Last week, the U.S. Court of Appeals for the Fifth Circuit, in a 2-1 decision, vacated the DOL fiduciary rule in its entirety. The lawsuit was brought by the U.S. Chamber of Commerce, SIFMA and a number of other business groups to challenge the validity of the fiduciary rule, and the Fifth Circuit ruled in their favor, concluding that the DOL, in adopting the fiduciary rule, overreached its authority and acted in an arbitrary and capricious manner in violation of the Administrative Procedure Act.

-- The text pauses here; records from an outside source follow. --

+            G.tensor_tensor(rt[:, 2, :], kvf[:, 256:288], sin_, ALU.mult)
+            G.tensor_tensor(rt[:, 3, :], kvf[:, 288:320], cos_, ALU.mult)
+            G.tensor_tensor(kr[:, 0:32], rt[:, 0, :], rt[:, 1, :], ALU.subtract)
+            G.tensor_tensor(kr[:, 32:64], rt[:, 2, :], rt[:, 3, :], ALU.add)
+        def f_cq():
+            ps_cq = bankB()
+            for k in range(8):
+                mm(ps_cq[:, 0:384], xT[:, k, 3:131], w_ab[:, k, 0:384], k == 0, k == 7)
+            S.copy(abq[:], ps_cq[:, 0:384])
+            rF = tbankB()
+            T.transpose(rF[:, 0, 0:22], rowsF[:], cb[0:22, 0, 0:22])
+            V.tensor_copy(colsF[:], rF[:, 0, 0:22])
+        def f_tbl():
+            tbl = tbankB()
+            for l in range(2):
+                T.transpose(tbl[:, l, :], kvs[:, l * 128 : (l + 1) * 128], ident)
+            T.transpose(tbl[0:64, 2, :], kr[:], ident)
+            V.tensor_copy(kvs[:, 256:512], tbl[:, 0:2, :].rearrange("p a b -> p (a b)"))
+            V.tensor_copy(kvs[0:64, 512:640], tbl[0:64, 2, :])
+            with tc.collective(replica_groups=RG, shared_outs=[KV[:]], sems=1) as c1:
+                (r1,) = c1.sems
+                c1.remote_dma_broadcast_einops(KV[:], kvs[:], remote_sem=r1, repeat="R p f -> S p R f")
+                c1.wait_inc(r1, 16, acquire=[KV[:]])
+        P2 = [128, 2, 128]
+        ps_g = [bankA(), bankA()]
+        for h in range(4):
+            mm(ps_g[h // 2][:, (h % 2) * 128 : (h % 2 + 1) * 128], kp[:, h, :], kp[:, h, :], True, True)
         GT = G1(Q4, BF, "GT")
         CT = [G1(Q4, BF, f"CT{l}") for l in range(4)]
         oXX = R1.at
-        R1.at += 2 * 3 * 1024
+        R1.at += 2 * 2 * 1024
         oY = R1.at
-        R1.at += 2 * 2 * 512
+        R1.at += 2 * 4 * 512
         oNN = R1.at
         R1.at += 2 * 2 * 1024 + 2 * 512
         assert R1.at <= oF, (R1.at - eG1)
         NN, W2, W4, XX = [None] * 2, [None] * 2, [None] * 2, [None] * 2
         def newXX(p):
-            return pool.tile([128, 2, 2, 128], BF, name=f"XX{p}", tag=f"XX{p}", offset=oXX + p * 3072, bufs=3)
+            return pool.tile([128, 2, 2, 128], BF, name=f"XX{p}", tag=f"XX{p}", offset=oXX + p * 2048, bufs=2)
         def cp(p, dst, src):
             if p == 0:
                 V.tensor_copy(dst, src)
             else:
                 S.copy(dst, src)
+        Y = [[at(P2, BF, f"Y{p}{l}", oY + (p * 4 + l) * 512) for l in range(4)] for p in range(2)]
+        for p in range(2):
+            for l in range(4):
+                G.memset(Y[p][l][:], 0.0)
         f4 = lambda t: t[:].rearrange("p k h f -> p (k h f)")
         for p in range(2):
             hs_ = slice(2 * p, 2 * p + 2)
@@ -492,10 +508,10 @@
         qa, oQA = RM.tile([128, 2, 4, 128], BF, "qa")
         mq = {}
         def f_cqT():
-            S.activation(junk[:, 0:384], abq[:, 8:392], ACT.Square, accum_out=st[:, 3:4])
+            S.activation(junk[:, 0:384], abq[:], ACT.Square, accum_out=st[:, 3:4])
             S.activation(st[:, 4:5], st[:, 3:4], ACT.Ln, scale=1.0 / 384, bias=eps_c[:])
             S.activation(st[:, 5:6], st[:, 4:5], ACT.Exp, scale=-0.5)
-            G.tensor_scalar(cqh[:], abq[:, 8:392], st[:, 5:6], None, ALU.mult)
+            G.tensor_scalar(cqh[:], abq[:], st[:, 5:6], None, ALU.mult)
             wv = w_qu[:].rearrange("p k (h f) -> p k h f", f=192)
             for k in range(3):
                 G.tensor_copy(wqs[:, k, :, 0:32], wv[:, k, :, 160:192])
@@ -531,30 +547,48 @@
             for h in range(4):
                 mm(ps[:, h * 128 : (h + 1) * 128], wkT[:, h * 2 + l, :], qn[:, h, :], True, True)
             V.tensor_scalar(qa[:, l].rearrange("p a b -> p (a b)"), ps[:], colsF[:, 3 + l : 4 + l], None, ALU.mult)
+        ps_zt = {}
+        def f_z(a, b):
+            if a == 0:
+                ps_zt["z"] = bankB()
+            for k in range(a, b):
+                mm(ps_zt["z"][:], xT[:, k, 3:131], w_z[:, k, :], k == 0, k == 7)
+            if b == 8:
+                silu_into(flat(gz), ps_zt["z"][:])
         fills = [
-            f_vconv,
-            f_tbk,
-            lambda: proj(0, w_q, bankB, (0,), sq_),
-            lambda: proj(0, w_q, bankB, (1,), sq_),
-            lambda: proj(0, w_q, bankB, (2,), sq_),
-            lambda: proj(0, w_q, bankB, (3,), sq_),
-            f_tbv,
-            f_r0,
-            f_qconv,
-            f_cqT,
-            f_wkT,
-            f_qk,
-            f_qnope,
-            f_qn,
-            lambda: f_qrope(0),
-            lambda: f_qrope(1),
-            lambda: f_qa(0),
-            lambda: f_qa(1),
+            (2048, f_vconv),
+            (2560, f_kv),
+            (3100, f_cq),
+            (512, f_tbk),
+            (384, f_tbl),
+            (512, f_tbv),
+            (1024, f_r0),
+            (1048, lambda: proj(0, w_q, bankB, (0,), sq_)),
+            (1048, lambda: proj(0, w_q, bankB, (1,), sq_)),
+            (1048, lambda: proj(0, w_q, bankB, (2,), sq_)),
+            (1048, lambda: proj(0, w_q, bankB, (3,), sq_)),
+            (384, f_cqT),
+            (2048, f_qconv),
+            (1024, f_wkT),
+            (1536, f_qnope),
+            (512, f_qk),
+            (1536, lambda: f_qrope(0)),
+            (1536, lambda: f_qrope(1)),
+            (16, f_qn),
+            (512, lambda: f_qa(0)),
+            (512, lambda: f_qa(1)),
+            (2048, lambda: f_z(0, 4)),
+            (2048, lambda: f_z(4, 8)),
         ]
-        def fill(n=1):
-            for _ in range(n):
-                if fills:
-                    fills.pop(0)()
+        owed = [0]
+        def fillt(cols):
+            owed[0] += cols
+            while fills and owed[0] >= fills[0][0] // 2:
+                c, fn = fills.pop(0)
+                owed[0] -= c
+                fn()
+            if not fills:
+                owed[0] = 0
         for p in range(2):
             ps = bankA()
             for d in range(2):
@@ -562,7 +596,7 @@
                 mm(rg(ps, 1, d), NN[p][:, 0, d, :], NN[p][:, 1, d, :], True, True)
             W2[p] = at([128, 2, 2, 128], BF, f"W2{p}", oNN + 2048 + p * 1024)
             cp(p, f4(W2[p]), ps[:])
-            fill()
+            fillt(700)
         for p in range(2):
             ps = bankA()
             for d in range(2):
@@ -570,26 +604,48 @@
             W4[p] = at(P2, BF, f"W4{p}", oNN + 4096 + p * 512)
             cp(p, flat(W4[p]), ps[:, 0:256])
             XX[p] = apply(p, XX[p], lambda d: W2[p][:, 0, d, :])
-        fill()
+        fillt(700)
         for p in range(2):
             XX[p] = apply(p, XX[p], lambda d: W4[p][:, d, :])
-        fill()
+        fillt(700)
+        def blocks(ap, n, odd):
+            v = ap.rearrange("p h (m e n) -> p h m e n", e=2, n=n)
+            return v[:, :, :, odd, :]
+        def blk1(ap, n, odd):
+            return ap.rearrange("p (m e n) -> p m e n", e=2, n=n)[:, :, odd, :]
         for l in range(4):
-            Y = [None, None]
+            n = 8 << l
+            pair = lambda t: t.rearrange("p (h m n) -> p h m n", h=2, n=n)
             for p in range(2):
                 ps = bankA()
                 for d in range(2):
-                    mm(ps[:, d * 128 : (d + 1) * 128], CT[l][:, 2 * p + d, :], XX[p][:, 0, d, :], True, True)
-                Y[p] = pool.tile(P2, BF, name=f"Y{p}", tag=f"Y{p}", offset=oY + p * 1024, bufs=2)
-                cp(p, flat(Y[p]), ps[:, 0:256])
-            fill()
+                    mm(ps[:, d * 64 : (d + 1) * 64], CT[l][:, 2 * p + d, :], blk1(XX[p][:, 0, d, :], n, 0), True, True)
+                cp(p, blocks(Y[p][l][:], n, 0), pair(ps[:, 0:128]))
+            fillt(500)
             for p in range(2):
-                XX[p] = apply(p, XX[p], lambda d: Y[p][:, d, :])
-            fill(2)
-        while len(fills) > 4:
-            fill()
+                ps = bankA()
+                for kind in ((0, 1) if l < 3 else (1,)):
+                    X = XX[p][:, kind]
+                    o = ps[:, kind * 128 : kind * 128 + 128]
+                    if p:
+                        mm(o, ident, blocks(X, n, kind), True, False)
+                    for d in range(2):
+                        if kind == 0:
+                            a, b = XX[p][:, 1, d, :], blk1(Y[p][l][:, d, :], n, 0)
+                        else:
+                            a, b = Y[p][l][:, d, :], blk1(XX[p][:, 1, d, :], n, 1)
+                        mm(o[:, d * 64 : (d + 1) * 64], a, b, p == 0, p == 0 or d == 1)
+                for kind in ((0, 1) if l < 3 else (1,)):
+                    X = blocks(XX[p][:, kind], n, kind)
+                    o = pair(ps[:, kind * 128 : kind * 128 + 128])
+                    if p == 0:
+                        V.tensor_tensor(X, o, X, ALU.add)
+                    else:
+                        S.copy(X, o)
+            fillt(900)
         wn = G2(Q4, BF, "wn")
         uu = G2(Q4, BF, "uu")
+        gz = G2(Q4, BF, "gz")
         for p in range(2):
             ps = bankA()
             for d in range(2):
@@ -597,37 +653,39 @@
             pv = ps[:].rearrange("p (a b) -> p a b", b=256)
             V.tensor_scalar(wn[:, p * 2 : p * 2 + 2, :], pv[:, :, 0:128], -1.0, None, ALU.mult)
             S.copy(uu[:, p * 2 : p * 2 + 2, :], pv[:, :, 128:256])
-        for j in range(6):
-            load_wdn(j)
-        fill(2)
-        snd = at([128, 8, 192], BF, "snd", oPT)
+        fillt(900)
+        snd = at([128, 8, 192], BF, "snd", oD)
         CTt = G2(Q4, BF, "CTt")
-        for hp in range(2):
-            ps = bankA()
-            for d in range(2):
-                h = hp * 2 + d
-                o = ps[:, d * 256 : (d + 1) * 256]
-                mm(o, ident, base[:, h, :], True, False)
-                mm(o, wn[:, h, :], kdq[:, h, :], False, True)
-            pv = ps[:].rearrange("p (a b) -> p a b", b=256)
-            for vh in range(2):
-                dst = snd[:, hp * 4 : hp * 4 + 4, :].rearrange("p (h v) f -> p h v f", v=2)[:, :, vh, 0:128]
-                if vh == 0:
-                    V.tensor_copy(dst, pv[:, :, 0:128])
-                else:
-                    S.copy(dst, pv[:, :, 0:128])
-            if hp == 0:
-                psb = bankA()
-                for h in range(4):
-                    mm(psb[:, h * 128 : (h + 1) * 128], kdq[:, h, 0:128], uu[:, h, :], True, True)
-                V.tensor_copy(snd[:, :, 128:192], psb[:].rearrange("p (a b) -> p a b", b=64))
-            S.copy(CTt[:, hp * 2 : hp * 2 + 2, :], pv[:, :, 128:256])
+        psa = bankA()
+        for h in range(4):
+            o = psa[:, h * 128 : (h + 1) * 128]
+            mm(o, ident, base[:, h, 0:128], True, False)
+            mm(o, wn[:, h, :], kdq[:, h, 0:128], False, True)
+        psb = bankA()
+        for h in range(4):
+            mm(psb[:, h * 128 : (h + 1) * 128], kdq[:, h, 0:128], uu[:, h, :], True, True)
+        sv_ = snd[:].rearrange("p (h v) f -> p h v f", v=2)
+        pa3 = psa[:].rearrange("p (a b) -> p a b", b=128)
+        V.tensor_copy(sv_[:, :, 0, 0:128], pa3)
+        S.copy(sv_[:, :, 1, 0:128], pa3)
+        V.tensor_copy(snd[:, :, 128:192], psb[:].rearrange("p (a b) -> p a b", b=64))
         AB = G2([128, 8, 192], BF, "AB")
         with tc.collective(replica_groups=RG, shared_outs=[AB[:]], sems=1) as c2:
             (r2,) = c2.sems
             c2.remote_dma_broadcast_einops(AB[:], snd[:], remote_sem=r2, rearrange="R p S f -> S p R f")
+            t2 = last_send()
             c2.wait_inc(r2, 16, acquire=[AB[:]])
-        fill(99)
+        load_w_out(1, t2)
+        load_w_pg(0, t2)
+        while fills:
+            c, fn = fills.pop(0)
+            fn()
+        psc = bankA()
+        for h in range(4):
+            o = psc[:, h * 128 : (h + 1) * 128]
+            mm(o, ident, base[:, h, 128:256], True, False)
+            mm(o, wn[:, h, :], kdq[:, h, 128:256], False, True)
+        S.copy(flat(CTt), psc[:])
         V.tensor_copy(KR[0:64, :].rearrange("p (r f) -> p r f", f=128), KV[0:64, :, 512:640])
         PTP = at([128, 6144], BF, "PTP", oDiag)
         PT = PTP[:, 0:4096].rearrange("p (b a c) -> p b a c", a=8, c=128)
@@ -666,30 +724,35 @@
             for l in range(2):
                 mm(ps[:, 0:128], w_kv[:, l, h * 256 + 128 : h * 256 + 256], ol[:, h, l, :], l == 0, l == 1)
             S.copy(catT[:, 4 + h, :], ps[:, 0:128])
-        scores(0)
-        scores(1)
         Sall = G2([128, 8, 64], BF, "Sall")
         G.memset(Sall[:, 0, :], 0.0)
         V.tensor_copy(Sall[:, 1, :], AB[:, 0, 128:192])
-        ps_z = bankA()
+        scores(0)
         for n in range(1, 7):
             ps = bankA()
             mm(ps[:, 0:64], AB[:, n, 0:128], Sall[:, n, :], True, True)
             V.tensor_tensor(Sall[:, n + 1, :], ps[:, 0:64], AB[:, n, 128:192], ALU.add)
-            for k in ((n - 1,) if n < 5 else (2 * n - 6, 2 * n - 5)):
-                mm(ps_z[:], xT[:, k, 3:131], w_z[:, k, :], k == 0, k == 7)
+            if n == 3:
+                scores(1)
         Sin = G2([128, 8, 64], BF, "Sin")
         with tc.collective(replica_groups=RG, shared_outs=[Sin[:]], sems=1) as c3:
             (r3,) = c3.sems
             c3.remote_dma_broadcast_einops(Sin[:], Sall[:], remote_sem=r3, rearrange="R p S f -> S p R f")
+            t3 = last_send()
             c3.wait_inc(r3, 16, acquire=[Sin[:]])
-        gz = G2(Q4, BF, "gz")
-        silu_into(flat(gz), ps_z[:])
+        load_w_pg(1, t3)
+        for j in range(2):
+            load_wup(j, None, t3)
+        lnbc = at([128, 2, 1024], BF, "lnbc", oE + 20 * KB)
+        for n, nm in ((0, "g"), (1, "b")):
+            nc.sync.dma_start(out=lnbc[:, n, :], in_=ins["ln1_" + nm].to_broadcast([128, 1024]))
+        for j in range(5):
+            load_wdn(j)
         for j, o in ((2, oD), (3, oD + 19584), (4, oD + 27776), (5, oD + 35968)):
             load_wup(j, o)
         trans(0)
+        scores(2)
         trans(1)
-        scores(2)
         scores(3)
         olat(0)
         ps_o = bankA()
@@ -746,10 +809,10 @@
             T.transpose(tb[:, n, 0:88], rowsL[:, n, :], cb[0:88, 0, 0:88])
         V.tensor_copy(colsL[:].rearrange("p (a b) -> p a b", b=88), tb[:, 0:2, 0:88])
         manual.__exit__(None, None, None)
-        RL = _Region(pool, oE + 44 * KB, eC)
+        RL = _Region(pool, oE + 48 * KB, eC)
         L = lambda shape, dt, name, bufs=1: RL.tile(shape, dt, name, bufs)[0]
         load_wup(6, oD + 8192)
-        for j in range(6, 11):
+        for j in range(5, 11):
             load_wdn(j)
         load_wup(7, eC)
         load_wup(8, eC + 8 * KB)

The immediate legal implication of the Fifth Circuit decision is not completely clear at this time. The decision will not become effective until the court issues a mandate, which is expected by May 7 if the DOL elects not to challenge the decision. Alternatively, the DOL could request a rehearing or rehearing en banc by the Fifth Circuit, which could delay the issuance of the mandate, or appeal the decision to the U.S. Supreme Court, in which case the court’s order to vacate the rule could be stayed during the pendency of the appeal. The DOL has not indicated what it plans to do next. It remains to be seen whether the DOL would expend any resources to challenge the Fifth Circuit decision, given that it is already in the process of re-examining the rule pursuant to a Presidential Memorandum from last year that cast negative views on the rule and is purportedly working with the SEC to develop a uniform fiduciary standard for all investment advisers and broker-dealers.
Another complicating factor is that the Tenth Circuit earlier last week upheld the fiduciary rule in a separate case that challenged the validity of the rule as it applies to the sale of fixed indexed annuities. While some commentators are calling this a circuit split, it should be noted that the Tenth Circuit decision was on the narrower issue of the rule’s treatment of annuity products whereas the Fifth Circuit decision was on the much broader issue of whether the DOL had authority to promulgate the rule; therefore, it can be argued that the two decisions are not in conflict with each other and the Fifth Circuit decision is, for the time being, the conclusive authority regarding the validity of the rule. If the Supreme Court agrees that there is no real circuit split, they may be less interested to hear an appeal of the Fifth Circuit decision. An additional variable is a case brought by the National Association of Fixed Annuities (NAFA) to challenge the fiduciary rule, which has been appealed to, and is currently pending before, the D.C. Circuit. It would be interesting to see what NAFA decides to do in light of the Fifth Circuit decision. Given the broad ruling of the Fifth Circuit decision, NAFA may decide to drop the case to avoid the risk of a true circuit split should the D.C. Circuit decide the other way.
Assuming that the Fifth Circuit decision is not contested and becomes effective, the entire fiduciary rule package (which includes the rule itself, the related new exemptions and amendments to certain existing exemptions) would be nullified and the definition of fiduciary investment advice would revert to the five-part test that was in place before the DOL promulgated the fiduciary rule and expanded that definition, and this effect would extend throughout the country and not be limited to the region covered by the Fifth Circuit.
Since the DOL first released the fiduciary rule nearly two years ago, financial institutions and other stakeholders have undertaken massive overhauls in their business models relating to retirement investors to comply with the rule and its exemptions. While the Fifth Circuit decision might be welcome news to many financial institutions, it would probably be premature to take any significant actions (such as undoing all the recently-implemented changes) at this time in light of the uncertainty of the DOL’s next steps and the possibility of a joint-agency rule down the road on a uniform fiduciary standard. For now, stakeholders can take comfort that the DOL has stated that, pending further review, it will not enforce the fiduciary rule. This new statement of non-enforcement is arguably stronger than the moratorium that is currently in place, which stated that the DOL will not pursue claims against parties that are working diligently and in good faith to comply with the rule and its exemptions.